(About this exercise)
Within the records below is a range that opens at the line with "### Why was the prediction right?" and closes at the line with "load it was.". Return that range word for word, both ends included, and only that range.
---------- Data shown
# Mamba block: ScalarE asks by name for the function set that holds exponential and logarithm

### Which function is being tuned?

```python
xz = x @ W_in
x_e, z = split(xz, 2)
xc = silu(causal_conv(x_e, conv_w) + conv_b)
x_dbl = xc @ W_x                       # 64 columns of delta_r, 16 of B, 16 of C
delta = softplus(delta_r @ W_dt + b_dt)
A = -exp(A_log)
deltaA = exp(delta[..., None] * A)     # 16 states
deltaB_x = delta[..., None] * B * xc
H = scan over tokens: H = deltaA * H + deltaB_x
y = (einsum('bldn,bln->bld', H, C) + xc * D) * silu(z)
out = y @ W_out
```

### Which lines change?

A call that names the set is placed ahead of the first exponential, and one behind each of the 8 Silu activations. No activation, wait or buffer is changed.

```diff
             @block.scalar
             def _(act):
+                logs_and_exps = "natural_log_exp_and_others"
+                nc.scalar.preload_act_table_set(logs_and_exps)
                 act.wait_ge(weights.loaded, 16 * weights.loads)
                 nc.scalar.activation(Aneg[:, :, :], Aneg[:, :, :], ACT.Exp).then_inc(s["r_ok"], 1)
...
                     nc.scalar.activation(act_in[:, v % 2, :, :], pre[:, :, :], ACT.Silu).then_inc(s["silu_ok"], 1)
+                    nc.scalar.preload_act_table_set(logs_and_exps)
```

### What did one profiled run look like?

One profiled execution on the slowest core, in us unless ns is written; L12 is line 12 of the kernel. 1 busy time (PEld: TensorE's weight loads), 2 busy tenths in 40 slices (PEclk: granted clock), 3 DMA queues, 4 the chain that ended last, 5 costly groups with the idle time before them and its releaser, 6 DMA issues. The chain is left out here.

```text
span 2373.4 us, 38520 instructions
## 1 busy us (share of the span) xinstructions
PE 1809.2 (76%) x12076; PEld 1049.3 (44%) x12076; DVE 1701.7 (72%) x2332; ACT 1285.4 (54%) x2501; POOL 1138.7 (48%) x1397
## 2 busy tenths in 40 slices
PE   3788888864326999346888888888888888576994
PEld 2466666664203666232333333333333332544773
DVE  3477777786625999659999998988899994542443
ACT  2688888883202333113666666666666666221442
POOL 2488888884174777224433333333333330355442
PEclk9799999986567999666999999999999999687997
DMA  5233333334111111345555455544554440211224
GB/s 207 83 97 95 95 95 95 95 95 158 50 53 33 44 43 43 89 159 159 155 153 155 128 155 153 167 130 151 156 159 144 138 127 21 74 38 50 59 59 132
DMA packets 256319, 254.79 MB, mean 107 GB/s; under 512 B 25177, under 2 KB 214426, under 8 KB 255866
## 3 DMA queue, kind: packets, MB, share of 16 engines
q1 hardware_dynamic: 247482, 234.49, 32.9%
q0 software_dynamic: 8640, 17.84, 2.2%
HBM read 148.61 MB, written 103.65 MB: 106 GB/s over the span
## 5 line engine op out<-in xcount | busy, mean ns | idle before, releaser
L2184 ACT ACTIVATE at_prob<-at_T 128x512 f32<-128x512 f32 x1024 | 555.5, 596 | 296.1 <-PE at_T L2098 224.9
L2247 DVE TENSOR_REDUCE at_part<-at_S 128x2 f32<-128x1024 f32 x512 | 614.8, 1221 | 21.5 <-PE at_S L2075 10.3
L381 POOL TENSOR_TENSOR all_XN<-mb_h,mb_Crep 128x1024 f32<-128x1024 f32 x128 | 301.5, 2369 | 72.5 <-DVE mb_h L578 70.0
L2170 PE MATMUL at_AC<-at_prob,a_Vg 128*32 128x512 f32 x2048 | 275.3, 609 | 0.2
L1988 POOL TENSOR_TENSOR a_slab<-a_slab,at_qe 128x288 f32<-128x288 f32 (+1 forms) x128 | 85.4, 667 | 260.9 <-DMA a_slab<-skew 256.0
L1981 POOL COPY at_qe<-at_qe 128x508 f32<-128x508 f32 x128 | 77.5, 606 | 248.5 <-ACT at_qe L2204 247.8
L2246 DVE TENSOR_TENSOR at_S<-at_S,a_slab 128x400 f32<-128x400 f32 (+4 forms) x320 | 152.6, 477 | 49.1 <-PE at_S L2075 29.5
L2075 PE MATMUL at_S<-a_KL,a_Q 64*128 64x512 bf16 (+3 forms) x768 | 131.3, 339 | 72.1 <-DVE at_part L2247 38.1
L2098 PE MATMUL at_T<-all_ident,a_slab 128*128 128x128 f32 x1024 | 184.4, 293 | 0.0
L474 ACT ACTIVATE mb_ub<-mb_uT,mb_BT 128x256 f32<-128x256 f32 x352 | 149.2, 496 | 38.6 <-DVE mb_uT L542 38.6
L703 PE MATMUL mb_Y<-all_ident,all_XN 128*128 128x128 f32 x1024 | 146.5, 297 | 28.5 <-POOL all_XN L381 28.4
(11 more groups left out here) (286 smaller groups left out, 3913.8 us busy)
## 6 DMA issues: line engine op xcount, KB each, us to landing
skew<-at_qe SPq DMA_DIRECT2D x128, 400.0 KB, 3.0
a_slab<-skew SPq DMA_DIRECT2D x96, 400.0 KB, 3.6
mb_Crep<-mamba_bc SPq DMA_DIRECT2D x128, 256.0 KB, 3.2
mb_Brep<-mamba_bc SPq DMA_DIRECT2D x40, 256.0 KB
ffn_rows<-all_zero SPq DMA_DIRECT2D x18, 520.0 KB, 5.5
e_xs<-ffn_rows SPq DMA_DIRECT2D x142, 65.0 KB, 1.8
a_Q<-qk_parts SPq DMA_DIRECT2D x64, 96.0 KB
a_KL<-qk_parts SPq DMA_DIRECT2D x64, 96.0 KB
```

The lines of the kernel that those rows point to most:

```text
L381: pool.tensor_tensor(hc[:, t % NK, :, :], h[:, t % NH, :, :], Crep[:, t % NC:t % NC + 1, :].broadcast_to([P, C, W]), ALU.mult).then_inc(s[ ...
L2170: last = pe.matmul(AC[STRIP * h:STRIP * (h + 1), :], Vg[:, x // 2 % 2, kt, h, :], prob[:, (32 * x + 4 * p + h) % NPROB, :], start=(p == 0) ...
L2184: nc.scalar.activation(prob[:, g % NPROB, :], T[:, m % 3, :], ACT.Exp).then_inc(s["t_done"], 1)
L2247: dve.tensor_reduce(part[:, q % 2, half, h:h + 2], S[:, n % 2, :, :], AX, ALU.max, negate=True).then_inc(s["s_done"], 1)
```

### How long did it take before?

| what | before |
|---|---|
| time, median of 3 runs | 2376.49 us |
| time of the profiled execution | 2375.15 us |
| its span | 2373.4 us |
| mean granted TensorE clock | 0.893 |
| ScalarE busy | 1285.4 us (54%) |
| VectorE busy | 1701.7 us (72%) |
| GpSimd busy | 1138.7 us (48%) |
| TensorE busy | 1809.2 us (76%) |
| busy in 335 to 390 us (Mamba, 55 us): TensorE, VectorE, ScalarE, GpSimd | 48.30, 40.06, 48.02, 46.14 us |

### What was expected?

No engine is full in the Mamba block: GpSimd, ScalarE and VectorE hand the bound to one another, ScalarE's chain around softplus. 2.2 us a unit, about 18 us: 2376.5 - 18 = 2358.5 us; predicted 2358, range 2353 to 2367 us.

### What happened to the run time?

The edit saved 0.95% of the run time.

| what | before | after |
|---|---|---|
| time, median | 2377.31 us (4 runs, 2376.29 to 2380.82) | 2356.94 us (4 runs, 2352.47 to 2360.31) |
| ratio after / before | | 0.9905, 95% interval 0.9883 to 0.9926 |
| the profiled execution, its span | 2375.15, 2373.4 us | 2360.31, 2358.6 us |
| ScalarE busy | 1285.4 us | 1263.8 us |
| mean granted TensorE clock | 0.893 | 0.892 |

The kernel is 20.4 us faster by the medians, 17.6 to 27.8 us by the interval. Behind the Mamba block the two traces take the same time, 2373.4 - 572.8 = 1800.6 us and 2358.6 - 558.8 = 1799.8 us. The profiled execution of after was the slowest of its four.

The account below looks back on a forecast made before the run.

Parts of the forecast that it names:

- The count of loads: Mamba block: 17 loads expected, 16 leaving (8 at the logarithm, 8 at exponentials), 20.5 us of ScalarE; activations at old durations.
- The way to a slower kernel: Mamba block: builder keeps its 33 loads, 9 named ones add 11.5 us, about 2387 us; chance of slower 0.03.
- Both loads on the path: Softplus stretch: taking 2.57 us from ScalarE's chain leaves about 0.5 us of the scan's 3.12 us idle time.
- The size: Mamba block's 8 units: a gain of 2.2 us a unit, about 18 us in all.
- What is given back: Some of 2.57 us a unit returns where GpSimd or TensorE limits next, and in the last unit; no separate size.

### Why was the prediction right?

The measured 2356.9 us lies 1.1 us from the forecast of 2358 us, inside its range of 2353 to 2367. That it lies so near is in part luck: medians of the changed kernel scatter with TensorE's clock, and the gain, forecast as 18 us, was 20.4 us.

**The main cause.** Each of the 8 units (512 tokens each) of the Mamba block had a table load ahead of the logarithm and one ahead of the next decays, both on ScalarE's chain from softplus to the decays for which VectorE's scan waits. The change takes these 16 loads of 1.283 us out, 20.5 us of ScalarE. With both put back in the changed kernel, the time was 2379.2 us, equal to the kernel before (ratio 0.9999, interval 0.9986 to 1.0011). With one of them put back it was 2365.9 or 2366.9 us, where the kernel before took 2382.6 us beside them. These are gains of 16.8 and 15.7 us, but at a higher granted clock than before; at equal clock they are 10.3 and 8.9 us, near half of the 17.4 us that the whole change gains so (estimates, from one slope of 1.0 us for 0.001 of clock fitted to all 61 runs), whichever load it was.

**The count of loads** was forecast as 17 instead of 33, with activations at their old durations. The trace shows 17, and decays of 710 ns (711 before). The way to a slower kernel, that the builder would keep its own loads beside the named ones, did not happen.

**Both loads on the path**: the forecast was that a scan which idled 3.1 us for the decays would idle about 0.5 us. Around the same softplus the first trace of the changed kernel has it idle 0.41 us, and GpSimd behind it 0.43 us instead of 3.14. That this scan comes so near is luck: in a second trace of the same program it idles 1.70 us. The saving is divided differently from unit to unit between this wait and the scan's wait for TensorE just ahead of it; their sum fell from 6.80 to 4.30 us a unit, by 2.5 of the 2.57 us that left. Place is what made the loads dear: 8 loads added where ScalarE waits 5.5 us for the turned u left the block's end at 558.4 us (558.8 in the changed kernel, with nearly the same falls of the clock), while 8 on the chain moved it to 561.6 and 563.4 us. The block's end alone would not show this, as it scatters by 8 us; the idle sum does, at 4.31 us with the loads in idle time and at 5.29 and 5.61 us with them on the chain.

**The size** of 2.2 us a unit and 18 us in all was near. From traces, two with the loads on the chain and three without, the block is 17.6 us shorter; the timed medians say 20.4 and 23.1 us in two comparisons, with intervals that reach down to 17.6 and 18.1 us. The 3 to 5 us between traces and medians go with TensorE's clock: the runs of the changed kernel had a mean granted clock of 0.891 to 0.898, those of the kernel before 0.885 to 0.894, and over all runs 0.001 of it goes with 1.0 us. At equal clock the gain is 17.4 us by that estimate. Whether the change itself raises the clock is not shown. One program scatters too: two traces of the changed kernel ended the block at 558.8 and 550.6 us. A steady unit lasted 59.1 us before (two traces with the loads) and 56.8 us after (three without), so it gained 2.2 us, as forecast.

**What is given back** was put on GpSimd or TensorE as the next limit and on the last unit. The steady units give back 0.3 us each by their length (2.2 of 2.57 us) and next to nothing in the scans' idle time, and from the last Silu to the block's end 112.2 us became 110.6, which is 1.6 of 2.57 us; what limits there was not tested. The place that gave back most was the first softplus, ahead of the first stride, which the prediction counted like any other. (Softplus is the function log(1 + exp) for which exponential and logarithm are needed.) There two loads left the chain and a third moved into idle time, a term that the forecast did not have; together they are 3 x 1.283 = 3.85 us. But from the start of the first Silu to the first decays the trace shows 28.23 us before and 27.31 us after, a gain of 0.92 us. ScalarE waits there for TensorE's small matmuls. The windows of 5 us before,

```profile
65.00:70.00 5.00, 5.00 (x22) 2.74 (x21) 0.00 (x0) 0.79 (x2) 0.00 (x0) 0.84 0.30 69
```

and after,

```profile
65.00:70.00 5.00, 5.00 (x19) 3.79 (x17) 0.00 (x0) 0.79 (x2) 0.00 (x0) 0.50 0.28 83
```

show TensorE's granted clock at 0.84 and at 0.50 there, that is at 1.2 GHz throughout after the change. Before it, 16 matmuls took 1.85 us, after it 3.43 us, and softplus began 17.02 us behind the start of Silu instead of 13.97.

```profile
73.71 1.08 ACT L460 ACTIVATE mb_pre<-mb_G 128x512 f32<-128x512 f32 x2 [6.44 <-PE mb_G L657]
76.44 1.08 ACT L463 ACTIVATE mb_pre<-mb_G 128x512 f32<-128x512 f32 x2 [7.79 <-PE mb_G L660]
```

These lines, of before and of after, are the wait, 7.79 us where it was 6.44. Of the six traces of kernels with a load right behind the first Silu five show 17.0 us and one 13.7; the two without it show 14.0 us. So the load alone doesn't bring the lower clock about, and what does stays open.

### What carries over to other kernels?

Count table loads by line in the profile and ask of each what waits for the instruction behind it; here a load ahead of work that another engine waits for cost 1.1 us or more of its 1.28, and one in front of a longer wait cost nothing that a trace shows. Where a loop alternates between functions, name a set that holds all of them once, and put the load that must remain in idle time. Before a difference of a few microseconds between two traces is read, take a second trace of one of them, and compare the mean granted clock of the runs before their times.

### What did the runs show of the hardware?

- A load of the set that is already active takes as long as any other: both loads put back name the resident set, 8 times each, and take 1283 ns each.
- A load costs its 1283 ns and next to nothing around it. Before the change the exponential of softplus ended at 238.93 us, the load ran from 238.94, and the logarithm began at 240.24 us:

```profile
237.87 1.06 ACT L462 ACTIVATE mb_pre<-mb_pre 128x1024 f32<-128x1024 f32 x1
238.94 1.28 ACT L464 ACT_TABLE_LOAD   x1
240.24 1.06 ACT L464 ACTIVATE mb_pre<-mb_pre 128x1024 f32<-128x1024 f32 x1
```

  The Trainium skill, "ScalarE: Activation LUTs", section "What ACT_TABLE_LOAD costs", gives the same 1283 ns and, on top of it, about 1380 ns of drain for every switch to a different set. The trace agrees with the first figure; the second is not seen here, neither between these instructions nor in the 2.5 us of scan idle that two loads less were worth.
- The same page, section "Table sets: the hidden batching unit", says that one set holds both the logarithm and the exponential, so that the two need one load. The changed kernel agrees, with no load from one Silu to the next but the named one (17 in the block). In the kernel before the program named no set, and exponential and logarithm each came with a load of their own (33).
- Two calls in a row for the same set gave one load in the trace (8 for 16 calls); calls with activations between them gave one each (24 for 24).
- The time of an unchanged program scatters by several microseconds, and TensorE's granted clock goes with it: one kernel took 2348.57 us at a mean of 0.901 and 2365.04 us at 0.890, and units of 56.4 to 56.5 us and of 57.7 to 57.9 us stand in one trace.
--------------------
(Response below)
### Why was the prediction right?

The measured 2356.9 us lies 1.1 us from the forecast of 2358 us, inside its range of 2353 to 2367. That it lies so near is in part luck: medians of the changed kernel scatter with TensorE's clock, and the gain, forecast as 18 us, was 20.4 us.

**The main cause.** Each of the 8 units (512 tokens each) of the Mamba block had a table load ahead of the logarithm and one ahead of the next decays, both on ScalarE's chain from softplus to the decays for which VectorE's scan waits. The change takes these 16 loads of 1.283 us out, 20.5 us of ScalarE. With both put back in the changed kernel, the time was 2379.2 us, equal to the kernel before (ratio 0.9999, interval 0.9986 to 1.0011). With one of them put back it was 2365.9 or 2366.9 us, where the kernel before took 2382.6 us beside them. These are gains of 16.8 and 15.7 us, but at a higher granted clock than before; at equal clock they are 10.3 and 8.9 us, near half of the 17.4 us that the whole change gains so (estimates, from one slope of 1.0 us for 0.001 of clock fitted to all 61 runs), whichever load it was.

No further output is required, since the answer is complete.